Your objective
Return the lines of the data below in which the string "named" occurs.

Data for this exercise Block Start

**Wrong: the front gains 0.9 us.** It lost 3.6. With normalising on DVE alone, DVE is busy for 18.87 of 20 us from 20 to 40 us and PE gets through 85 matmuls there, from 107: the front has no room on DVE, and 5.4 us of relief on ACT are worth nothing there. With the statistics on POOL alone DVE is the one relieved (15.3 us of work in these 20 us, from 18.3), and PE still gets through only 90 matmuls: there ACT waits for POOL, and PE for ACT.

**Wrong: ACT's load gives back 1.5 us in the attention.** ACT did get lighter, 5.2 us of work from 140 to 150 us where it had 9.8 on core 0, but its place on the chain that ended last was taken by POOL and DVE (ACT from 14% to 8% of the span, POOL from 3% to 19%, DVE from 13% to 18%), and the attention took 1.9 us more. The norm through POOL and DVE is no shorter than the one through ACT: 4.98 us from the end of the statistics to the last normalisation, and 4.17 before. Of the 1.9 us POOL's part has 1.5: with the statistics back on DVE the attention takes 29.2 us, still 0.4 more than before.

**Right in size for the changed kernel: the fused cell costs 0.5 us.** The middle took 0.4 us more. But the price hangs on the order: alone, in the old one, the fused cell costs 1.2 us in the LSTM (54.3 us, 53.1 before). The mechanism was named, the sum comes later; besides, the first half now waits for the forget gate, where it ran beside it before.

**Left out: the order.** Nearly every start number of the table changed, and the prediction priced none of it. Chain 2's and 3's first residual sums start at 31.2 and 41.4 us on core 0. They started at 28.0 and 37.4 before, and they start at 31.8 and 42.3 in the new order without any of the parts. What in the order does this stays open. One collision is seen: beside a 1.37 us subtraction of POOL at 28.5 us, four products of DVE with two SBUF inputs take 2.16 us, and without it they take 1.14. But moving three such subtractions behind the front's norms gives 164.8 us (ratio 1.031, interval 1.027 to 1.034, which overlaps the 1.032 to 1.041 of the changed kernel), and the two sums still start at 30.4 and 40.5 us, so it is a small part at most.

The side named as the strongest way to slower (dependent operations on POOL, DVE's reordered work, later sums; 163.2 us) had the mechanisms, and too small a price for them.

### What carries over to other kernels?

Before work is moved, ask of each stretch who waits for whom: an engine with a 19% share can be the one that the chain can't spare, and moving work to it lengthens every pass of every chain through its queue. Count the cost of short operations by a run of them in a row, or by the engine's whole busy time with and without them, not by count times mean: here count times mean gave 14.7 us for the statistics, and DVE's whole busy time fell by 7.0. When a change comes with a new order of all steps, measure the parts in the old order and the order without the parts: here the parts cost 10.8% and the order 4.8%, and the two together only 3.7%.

Data for this exercise Block End

Solution for this problem
**Right in size for the changed kernel: the fused cell costs 0.5 us.** The middle took 0.4 us more. But the price hangs on the order: alone, in the old one, the fused cell costs 1.2 us in the LSTM (54.3 us, 53.1 before). The mechanism was named, the sum comes later; besides, the first half now waits for the forget gate, where it ran beside it before.
The side named as the strongest way to slower (dependent operations on POOL, DVE's reordered work, later sums; 163.2 us) had the mechanisms, and too small a price for them.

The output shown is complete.